▶ Assigned task:
Keep each line of the material that includes "only", and leave out the rest.

════════════════════

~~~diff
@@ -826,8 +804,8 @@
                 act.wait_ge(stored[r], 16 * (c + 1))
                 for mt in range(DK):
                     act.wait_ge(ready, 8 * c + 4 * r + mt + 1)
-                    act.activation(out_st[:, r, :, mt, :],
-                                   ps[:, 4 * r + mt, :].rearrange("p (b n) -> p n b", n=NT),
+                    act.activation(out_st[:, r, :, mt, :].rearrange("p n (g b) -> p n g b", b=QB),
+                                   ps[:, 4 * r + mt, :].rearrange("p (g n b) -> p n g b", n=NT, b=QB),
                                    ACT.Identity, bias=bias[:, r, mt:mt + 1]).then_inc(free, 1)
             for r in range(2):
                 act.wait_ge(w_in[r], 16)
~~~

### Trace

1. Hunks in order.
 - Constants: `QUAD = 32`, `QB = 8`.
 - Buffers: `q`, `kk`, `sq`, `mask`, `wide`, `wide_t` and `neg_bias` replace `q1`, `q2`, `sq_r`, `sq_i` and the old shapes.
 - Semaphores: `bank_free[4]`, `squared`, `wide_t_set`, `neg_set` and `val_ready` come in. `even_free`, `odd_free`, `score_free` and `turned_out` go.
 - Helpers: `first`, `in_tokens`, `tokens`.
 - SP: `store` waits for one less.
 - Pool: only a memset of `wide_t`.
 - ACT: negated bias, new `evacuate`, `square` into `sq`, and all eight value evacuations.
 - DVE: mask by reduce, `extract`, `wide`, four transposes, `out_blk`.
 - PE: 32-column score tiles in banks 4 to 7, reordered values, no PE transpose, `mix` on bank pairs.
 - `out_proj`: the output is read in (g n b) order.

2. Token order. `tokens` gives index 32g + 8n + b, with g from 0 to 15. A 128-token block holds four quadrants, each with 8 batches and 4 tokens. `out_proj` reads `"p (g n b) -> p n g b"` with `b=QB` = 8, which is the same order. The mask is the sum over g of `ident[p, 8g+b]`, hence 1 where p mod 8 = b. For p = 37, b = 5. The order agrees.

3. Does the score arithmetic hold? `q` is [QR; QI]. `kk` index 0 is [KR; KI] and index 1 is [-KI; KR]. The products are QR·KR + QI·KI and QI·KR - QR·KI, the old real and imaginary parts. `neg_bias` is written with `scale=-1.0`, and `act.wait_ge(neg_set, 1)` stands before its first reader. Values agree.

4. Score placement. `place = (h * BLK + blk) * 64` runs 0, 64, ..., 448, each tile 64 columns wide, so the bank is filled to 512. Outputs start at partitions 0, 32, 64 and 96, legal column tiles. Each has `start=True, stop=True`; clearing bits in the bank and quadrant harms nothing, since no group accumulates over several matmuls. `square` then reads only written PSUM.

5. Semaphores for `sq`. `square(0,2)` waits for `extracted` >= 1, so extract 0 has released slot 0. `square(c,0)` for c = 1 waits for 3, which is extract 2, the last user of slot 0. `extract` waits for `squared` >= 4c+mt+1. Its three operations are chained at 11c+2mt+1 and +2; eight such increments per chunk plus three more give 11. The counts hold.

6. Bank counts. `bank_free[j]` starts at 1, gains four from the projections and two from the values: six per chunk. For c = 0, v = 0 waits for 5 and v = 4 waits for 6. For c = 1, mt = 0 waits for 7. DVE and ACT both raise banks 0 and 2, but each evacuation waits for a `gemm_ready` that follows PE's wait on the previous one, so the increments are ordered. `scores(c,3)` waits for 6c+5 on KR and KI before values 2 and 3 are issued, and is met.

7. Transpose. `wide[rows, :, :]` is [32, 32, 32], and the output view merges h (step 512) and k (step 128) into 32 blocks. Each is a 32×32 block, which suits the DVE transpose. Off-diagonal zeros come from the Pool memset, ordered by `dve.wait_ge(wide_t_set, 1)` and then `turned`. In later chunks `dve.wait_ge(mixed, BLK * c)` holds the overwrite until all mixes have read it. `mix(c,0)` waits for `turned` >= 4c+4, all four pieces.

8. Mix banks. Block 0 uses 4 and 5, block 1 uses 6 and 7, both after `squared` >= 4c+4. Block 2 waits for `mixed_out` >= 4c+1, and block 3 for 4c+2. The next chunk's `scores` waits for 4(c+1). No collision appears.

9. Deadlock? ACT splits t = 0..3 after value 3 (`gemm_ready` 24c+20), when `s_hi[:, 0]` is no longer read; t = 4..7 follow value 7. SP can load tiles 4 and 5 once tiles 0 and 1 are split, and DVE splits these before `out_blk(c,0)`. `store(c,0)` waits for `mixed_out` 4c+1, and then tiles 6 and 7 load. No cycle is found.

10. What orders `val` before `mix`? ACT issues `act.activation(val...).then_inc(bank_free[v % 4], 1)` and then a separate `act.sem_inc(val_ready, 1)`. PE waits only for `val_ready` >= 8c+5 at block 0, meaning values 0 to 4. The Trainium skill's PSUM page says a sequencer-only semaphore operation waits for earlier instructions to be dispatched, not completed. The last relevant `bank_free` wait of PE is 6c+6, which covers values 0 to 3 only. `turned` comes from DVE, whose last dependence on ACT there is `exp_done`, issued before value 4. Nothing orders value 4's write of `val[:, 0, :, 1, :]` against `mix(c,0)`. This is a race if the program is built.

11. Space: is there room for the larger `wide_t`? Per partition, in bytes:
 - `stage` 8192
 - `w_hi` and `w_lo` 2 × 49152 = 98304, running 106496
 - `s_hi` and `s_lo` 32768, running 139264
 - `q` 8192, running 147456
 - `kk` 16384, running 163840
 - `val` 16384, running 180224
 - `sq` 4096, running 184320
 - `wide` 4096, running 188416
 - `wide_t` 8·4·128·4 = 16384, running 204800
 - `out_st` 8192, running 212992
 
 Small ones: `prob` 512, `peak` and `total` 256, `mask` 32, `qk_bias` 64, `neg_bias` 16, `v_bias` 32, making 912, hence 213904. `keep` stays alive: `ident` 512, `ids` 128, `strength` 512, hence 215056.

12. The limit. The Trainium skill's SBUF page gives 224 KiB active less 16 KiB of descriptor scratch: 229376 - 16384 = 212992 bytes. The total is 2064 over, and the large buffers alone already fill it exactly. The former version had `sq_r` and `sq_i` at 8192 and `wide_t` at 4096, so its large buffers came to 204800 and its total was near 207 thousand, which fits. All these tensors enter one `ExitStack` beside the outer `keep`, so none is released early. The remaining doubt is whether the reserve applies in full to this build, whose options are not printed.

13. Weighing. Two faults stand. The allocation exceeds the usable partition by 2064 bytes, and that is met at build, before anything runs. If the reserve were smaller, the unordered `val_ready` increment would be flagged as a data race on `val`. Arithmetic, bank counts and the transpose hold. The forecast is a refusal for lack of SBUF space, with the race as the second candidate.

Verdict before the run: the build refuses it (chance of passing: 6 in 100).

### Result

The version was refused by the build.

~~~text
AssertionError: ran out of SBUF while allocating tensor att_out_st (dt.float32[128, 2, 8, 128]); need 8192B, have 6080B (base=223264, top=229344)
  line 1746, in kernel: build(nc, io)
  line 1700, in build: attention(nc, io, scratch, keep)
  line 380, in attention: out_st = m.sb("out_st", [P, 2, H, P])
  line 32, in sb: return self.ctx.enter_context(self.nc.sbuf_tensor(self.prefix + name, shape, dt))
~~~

════════════════════

▶ Written reply:
 - Pool: only a memset of `wide_t`.
4. Score placement. `place = (h * BLK + blk) * 64` runs 0, 64, ..., 448, each tile 64 columns wide, so the bank is filled to 512. Outputs start at partitions 0, 32, 64 and 96, legal column tiles. Each has `start=True, stop=True`; clearing bits in the bank and quadrant harms nothing, since no group accumulates over several matmuls. `square` then reads only written PSUM.
10. What orders `val` before `mix`? ACT issues `act.activation(val...).then_inc(bank_free[v % 4], 1)` and then a separate `act.sem_inc(val_ready, 1)`. PE waits only for `val_ready` >= 8c+5 at block 0, meaning values 0 to 4. The Trainium skill's PSUM page says a sequencer-only semaphore operation waits for earlier instructions to be dispatched, not completed. The last relevant `bank_free` wait of PE is 6c+6, which covers values 0 to 3 only. `turned` comes from DVE, whose last dependence on ACT there is `exp_done`, issued before value 4. Nothing orders value 4's write of `val[:, 0, :, 1, :]` against `mix(c,0)`. This is a race if the program is built.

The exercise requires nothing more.